Read the news of the demise of Samsung's chairman around the same time as I was reading How to Kill a Unicorn. The two diametrically opposite views of the company made me wonder who if anyone had it right in such stories. It's as if fact-checking has gone out of fashion along with many other standards that content should be held up to if it meant for the consumption of the general population. In the book, the author Mark Payne writes of Samsung:

The company’s scale is mind-boggling. With 2013 global revenues of $268 billion, Samsung is the world’s tenth-largest company. We’ve worked with them on many innovation challenges and have consistently been amazed by their ability to execute with brilliance and speed against the things they consider important. Most businesses reaching that kind of scale are slow to spot new opportunities and act on them. But Samsung keeps charging forward. Fast Company magazine recently celebrated Samsung as one of the world’s most innovative companies. Two of the four innovations that were cited were ideas we’d helped shape with their world-class innovation teams. In an age where every company talks incessantly about innovation, Samsung lives it, moving with remarkable speed and decisiveness.

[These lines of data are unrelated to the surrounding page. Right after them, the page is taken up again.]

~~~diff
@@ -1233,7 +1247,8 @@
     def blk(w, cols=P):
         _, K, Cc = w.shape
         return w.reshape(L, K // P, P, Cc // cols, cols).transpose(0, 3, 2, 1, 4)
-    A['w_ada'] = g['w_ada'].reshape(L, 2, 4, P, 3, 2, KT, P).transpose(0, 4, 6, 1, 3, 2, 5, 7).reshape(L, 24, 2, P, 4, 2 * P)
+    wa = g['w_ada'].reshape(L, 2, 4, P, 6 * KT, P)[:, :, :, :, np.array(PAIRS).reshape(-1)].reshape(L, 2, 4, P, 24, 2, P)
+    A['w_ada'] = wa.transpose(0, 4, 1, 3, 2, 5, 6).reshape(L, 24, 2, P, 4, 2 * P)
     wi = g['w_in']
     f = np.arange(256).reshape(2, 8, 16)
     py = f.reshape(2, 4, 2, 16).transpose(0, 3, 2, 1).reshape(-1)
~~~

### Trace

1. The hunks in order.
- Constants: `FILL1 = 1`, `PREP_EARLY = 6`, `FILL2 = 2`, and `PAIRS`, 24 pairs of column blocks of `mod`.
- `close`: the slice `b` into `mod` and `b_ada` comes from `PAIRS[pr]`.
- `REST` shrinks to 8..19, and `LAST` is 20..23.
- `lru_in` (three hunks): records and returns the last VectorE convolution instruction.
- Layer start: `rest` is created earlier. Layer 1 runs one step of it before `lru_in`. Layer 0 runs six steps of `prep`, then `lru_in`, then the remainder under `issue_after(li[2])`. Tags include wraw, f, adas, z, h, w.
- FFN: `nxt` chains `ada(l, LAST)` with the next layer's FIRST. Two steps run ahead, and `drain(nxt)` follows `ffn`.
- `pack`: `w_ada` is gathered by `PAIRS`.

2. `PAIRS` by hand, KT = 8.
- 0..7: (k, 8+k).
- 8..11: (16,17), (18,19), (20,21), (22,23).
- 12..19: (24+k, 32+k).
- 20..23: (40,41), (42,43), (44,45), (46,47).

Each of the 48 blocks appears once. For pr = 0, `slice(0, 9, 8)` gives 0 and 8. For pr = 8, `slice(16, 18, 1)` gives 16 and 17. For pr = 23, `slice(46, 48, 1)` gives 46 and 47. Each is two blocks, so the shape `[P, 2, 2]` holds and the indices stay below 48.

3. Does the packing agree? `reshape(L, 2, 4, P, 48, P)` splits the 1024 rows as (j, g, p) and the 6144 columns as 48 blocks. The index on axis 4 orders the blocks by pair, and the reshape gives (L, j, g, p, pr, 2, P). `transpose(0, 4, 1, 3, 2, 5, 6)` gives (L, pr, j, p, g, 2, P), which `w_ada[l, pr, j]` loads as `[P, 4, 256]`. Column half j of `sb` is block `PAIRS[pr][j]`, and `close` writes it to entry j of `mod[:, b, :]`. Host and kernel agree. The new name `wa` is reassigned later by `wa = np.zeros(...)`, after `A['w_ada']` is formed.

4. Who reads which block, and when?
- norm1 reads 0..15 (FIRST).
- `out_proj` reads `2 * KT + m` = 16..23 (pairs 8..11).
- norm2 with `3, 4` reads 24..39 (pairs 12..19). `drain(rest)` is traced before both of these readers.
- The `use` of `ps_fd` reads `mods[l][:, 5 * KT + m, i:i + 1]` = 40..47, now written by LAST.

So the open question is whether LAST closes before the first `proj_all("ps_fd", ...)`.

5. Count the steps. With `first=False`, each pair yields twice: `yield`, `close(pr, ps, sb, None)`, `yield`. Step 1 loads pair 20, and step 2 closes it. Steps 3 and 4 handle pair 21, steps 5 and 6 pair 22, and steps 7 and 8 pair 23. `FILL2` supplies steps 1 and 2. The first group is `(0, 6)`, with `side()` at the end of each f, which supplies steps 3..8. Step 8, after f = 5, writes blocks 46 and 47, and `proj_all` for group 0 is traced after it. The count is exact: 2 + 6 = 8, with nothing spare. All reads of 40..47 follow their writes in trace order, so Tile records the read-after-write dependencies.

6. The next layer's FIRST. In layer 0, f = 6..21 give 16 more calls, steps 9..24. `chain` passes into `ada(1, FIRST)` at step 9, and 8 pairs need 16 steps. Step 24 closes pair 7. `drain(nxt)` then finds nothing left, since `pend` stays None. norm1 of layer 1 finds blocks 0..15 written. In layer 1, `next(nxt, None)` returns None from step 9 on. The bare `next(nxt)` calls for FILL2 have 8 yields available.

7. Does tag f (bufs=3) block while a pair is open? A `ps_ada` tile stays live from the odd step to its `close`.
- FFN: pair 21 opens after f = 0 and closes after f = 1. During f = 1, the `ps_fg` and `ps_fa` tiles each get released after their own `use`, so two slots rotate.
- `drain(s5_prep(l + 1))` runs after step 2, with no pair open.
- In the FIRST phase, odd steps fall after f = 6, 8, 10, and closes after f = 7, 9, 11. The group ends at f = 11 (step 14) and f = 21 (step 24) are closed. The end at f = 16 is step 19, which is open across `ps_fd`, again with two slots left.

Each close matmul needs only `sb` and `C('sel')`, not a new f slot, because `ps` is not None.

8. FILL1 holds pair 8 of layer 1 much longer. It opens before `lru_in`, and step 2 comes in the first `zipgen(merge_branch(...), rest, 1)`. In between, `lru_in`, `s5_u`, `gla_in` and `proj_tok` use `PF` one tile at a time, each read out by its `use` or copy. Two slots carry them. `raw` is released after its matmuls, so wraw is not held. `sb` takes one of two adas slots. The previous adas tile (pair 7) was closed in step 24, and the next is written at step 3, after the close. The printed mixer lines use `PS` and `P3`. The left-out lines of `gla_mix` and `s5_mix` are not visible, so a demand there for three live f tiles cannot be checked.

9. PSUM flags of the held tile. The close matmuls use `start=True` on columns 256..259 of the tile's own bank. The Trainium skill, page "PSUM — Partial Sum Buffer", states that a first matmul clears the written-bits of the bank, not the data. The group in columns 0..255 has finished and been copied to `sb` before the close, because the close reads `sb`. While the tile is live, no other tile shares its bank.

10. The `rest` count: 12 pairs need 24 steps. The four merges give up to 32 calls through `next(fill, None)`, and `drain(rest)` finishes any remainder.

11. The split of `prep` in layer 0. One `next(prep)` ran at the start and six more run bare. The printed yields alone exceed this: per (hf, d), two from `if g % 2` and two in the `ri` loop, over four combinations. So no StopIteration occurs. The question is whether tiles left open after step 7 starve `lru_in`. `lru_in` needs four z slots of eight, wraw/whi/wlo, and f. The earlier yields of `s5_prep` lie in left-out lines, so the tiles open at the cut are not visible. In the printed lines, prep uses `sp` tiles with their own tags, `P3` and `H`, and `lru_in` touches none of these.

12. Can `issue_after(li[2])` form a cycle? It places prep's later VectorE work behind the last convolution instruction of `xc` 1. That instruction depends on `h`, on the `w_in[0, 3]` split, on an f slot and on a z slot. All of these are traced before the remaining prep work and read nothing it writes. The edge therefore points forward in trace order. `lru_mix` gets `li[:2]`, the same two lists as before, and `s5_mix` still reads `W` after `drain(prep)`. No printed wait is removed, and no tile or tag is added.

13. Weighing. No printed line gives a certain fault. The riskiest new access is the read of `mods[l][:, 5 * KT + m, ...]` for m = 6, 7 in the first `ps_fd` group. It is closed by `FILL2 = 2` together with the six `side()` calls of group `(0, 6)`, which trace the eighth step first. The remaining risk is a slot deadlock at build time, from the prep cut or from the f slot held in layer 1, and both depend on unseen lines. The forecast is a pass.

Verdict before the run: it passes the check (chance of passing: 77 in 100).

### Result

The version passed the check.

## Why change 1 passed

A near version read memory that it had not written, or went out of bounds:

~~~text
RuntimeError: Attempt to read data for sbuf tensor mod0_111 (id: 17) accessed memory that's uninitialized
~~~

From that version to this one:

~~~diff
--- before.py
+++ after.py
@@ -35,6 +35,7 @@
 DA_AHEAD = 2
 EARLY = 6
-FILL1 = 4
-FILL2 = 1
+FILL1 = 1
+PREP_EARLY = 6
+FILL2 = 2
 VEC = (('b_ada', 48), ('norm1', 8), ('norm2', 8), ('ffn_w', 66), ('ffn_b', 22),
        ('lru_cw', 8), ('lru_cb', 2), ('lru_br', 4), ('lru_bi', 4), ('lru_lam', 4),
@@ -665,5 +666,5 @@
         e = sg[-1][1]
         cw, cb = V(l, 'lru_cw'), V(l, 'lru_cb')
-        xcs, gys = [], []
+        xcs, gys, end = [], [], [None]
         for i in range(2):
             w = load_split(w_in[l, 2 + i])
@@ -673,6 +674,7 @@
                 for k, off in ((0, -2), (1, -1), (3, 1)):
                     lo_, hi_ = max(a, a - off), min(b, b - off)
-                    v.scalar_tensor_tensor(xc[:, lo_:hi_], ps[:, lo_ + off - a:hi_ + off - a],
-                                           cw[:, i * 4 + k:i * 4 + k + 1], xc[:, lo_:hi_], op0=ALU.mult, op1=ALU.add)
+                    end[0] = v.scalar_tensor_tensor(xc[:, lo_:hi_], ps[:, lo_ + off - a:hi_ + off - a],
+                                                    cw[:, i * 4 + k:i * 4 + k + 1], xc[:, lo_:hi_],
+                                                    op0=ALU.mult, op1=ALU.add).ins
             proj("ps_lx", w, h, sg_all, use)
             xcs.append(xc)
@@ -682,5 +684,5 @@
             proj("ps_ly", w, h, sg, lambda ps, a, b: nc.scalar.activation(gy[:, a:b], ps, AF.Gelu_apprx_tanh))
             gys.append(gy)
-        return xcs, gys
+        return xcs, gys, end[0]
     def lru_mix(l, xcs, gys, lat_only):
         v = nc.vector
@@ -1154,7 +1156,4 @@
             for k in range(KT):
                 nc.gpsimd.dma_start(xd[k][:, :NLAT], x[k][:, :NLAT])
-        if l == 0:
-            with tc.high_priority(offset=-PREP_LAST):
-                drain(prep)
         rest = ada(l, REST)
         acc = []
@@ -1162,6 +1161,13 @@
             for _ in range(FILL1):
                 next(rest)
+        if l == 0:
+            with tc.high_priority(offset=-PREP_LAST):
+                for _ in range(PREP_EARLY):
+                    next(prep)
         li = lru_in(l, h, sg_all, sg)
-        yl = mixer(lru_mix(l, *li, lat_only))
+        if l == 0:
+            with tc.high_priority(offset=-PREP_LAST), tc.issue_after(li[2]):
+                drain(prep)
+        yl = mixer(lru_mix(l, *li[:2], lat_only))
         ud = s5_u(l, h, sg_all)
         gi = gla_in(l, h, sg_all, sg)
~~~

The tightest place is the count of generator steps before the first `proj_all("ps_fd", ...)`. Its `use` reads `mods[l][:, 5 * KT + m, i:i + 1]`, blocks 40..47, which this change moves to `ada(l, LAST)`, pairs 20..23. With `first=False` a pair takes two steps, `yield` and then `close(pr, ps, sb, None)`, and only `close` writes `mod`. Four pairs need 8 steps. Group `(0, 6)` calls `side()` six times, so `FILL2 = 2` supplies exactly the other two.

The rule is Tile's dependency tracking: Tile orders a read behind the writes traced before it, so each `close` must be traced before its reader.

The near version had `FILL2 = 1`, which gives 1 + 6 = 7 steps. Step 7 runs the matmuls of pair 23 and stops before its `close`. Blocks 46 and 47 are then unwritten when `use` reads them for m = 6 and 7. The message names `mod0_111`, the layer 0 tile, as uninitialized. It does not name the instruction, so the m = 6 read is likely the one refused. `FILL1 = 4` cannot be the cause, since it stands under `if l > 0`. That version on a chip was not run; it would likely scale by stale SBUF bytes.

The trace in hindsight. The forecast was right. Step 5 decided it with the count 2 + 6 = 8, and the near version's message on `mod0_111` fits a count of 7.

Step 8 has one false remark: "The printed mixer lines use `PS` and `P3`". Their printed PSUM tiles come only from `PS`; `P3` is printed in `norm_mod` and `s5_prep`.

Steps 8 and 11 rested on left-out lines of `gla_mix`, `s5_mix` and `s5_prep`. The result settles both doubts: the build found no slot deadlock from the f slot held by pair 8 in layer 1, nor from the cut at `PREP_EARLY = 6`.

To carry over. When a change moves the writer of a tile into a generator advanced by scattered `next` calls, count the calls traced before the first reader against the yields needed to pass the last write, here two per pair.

The WSJ story leads with "Lee Jae-yong has the challenge of transforming the South Korean conglomerate after it has failed to keep pace with rivals"

Are they talking about the same company? The times we live in are such that a strong position one way or another should be treated with skepticism. Used to be that was the result of the writer having done their diligence and come up with an original insight. Today, it is more likely a messaging decision calculated to get the most buzz. Facts are entirely incidental.